[Work task]:
In the records below, count every line containing "reference". Reply with the number only.
++++ Supplied data ++++
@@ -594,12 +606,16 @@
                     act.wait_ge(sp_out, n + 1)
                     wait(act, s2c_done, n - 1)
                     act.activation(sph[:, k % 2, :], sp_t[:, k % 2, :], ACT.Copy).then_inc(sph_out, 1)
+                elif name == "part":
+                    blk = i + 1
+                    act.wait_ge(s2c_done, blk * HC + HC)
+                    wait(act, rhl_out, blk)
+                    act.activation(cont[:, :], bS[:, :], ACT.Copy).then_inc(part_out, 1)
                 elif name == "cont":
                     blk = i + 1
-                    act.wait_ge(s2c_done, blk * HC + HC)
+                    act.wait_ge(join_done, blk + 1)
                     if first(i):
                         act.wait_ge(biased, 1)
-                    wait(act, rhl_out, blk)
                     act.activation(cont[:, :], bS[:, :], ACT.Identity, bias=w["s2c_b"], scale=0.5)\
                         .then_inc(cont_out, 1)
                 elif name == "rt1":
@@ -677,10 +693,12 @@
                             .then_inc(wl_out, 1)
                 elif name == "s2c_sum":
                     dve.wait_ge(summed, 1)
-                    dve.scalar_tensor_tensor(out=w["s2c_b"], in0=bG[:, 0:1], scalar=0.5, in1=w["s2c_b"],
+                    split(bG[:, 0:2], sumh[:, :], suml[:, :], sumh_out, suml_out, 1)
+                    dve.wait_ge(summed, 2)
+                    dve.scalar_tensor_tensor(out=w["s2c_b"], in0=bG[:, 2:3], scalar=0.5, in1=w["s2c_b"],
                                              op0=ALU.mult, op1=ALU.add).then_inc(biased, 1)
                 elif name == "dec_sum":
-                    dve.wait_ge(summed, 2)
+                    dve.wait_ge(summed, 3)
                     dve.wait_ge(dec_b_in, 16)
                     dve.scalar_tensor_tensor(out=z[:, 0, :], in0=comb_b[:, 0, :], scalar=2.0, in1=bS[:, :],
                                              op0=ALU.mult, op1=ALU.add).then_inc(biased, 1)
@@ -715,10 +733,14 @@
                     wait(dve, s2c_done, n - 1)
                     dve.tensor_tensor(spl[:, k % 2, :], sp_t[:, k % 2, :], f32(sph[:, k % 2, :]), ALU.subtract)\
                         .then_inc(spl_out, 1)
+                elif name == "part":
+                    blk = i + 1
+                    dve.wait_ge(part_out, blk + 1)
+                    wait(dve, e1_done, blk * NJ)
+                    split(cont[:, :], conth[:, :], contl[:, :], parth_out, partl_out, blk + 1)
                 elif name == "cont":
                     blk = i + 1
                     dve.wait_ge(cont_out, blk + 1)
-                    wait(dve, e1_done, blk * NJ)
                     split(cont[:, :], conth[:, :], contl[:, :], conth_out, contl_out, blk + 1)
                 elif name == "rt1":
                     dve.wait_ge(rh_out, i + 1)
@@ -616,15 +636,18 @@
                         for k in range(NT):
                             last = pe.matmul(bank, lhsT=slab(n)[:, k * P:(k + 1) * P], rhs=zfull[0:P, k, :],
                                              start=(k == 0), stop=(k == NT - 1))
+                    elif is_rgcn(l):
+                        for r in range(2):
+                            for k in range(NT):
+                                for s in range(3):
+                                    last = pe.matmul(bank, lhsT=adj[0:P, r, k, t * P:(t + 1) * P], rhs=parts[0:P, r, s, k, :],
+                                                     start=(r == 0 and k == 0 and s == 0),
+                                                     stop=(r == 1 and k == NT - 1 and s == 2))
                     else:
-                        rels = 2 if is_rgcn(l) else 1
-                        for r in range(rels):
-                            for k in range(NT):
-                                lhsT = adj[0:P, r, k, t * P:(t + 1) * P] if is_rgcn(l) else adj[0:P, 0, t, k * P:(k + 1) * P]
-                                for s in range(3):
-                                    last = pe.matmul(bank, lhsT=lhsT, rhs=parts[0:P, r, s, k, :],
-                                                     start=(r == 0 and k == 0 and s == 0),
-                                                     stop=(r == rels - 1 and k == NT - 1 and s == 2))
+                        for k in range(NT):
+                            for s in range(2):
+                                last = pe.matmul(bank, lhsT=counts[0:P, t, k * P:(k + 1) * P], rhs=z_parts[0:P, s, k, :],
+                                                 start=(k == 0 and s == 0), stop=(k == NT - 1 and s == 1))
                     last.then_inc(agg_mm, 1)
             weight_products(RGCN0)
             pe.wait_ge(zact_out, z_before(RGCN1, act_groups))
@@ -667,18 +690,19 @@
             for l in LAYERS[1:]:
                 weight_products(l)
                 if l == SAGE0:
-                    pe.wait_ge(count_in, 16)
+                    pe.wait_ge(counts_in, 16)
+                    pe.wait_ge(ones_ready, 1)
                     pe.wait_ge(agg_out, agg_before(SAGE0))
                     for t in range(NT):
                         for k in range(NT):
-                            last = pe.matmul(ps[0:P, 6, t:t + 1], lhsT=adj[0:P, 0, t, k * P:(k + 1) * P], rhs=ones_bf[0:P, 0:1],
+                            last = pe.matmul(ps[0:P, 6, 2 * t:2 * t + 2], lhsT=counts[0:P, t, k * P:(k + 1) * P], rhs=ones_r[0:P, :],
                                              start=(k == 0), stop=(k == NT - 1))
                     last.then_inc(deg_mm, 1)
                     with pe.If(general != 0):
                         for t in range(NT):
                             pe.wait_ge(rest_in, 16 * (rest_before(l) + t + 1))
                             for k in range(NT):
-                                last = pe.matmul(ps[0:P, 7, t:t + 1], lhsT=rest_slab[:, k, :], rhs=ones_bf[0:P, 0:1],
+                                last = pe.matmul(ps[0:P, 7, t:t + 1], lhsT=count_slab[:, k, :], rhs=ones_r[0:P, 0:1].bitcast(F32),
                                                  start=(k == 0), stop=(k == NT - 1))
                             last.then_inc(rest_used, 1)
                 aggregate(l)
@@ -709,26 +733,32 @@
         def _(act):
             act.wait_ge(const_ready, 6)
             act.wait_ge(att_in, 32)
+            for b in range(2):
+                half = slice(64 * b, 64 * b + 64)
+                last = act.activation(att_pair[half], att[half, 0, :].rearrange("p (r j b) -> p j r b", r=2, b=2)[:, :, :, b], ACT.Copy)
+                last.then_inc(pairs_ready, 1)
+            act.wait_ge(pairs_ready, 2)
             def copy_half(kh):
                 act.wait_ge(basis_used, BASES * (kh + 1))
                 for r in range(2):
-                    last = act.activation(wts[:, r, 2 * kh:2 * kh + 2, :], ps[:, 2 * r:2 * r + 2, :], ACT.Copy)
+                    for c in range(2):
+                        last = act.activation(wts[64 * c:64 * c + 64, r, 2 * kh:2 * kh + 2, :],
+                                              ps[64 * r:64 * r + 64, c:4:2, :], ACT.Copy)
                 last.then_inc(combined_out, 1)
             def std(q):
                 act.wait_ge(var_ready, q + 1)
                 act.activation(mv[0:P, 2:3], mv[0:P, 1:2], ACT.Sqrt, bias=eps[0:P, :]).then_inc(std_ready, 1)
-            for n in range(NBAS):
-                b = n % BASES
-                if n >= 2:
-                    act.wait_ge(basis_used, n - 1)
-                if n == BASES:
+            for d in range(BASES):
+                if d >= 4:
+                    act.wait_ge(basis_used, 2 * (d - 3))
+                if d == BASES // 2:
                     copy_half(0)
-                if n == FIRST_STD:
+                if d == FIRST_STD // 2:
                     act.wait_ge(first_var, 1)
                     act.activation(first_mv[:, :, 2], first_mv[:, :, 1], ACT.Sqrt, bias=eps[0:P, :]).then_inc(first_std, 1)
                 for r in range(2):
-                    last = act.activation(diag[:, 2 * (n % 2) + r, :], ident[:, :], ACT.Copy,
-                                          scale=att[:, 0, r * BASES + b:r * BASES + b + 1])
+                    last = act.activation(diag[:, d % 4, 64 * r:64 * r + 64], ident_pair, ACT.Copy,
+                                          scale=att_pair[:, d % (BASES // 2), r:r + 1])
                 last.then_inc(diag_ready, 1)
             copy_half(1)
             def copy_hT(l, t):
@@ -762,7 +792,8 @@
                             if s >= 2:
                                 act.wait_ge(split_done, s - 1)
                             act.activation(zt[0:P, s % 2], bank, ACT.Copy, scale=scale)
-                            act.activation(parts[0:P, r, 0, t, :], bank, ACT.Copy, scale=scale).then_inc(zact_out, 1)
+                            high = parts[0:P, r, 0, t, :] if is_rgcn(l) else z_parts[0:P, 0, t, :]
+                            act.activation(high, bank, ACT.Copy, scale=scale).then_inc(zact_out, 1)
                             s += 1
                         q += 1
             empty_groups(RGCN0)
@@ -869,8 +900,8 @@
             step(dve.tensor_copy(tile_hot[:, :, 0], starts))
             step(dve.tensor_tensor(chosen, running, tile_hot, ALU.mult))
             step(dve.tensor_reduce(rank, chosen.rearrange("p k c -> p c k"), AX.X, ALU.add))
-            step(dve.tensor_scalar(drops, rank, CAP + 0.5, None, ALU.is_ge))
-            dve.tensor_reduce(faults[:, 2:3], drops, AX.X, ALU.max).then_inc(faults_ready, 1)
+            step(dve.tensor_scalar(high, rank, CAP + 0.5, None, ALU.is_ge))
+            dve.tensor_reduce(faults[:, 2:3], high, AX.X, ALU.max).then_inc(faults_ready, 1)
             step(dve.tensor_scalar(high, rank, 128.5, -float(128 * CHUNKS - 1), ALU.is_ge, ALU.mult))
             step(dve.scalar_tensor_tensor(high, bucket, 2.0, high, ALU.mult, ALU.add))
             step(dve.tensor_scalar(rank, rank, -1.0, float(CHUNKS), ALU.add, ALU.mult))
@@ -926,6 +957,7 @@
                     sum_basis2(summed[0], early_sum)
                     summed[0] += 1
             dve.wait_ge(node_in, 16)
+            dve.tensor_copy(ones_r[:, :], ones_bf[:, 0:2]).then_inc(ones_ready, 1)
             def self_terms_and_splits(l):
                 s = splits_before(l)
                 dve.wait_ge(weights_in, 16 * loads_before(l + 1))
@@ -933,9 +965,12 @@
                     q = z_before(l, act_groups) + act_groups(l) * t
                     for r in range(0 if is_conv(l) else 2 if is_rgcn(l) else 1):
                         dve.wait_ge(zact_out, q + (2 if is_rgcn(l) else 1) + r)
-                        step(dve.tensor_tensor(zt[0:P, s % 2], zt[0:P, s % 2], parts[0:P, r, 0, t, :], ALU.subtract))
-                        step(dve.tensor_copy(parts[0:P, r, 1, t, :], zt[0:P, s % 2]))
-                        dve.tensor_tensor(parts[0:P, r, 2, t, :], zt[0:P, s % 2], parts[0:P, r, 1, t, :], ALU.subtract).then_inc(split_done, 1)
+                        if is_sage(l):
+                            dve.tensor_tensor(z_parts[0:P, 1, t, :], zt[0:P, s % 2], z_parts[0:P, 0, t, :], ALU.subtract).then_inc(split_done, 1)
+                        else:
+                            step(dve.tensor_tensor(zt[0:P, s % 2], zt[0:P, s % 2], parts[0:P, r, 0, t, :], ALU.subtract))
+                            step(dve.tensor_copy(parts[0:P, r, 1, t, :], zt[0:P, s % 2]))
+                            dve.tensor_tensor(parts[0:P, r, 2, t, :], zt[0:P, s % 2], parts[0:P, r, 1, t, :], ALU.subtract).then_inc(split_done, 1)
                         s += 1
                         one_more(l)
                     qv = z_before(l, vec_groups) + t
++++
++++ Supplied data ++++
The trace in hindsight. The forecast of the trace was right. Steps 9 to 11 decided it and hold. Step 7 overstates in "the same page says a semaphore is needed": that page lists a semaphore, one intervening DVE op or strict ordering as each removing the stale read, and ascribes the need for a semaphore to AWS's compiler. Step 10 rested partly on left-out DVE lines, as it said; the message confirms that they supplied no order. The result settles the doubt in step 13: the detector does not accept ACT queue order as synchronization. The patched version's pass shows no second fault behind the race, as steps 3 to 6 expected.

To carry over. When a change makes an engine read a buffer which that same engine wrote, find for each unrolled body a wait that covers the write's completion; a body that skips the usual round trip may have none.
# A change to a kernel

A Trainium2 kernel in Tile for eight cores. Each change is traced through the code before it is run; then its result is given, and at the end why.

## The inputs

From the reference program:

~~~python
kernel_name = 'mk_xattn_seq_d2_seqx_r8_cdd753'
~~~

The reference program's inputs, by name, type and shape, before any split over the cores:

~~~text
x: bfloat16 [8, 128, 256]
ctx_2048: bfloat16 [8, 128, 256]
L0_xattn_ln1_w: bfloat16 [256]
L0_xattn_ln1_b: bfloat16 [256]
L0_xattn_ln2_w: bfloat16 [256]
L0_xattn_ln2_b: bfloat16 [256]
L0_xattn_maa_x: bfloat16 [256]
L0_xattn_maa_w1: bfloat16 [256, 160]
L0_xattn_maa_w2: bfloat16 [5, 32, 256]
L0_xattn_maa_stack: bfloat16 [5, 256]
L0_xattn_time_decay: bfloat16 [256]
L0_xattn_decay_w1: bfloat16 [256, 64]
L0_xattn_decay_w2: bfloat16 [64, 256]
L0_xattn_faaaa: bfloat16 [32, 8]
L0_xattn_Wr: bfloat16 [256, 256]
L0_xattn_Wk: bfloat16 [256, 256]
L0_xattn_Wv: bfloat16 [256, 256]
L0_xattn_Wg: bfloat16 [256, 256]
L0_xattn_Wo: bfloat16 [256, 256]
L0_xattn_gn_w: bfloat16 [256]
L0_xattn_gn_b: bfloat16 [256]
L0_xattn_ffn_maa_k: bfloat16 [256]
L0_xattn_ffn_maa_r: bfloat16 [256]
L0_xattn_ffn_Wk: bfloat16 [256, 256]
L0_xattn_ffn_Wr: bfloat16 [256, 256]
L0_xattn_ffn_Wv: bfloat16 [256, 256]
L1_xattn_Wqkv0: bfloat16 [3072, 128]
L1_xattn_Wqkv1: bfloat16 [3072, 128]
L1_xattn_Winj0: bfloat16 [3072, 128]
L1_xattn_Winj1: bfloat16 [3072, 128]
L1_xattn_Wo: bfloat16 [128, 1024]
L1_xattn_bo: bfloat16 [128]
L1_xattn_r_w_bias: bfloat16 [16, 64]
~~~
++++
[Reply to the task]:
2